Analysis of Toxicological Substances in Whole Blood Using the Smart Forensic Database (2)

Importance of the Topic

Gas chromatography–mass spectrometry (GC–MS) remains a fundamental tool in forensic and clinical toxicology for detecting and quantifying a wide range of poisons and drugs in biological matrices. The integration of comprehensive spectral and MRM databases accelerates method development and enhances confidence in compound identification, supporting timely decision making in medical and legal settings.

Study Objectives and Overview

This work demonstrates the application of Shimadzu’s Smart Forensic Database and GC/MS Forensic Toxicological Database in a combined Scan/MRM acquisition strategy to analyze toxicological substances in whole-blood samples. The goals were to streamline method creation, achieve broad coverage of target analytes, and validate identification using complementary database searches.

Methodology and Instrumentation Used

Sample Preparation

• Whole-blood aliquots (1 mL) were fractionated into acidic (pH 5) and basic (pH 9) extracts via liquid-liquid extraction on EXtrelut NT3 cartridges.
• Each fraction was eluted with a chloroform–isopropanol (3:1) mixture, combined, dried over silica gel, and reconstituted in 200 µL of the same solvent.

GC–MS/MS Conditions

• Instrument: GCMS-TQ8040 with Smart Forensic Database for automatic Scan/MRM method generation.
• Column: Rxi-5SilMS, 30 m × 0.25 mm × 0.25 µm.
• Injection: splitless at 260 °C, 1 µL.
• Oven program: 60 °C hold 2 min, ramp 10 °C/min to 320 °C, hold 15 min.
• Carrier gas: linear velocity 45.6 cm/s.
• MS settings: interface 280 °C, ion source 200 °C; simultaneous Scan (m/z 43–600, 10 000 u/s) and MRM (0.3 s/event) with 0.4 s loop time.
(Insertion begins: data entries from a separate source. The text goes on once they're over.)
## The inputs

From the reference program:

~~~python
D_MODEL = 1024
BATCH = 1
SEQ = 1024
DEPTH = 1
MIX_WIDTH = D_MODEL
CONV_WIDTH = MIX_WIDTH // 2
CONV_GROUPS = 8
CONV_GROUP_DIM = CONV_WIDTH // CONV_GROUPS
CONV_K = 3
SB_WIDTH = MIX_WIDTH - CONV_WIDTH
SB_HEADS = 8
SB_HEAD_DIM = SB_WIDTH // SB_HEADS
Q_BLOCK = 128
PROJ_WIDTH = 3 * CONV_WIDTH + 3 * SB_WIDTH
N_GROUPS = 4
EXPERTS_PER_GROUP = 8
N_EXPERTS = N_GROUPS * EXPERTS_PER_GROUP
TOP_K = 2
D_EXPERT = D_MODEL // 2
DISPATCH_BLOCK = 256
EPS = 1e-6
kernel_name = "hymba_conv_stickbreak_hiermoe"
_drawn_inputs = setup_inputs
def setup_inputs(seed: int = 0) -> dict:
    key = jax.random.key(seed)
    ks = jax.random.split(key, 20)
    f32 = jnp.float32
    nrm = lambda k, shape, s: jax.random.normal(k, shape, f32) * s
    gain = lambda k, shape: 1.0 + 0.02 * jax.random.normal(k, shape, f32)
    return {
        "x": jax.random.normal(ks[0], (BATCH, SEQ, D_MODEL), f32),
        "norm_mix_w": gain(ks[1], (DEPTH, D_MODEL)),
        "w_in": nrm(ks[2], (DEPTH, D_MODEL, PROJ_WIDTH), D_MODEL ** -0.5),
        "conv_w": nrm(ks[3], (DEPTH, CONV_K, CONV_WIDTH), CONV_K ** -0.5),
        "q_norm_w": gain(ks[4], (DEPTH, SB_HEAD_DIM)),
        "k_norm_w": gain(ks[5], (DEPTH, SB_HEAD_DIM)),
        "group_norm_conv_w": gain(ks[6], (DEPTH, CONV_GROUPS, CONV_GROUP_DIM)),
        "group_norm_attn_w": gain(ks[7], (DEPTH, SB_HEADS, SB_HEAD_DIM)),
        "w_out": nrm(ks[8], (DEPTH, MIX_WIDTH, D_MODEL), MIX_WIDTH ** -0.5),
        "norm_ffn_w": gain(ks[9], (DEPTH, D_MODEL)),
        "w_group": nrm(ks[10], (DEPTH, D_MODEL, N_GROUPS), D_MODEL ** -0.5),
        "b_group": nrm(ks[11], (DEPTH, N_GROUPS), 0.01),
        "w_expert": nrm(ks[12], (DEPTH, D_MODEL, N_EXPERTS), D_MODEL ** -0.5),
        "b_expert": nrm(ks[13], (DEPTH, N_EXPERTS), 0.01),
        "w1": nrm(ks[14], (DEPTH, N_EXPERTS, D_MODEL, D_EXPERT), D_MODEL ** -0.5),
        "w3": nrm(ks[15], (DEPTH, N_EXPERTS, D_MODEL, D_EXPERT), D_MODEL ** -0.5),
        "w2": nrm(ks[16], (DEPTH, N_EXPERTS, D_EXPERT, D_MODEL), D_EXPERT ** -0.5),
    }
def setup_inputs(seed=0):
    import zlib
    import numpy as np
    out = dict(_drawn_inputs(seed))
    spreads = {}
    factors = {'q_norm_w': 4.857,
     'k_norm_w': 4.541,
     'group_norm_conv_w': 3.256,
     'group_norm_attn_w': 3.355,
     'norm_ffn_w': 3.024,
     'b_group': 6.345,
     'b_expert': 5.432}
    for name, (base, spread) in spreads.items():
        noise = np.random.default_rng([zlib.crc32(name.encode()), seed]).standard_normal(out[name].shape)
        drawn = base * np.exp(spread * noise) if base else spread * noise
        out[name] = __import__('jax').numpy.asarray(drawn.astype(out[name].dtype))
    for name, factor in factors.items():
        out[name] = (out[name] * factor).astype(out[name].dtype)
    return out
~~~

Key Results and Discussion

A simultaneous Scan/MRM analysis of a whole-blood extract enabled the targeted detection of 201 compounds via MRM transitions and broader screening of approximately 1 400 substances using the GC/MS Forensic Toxicological Database. Pentederone, a cathinone derivative, was unambiguously identified by matching its retention index, MRM ratio, and full-scan mass spectrum against database entries. The combined approach offers both quantitative reliability and qualitative confirmation in a single run.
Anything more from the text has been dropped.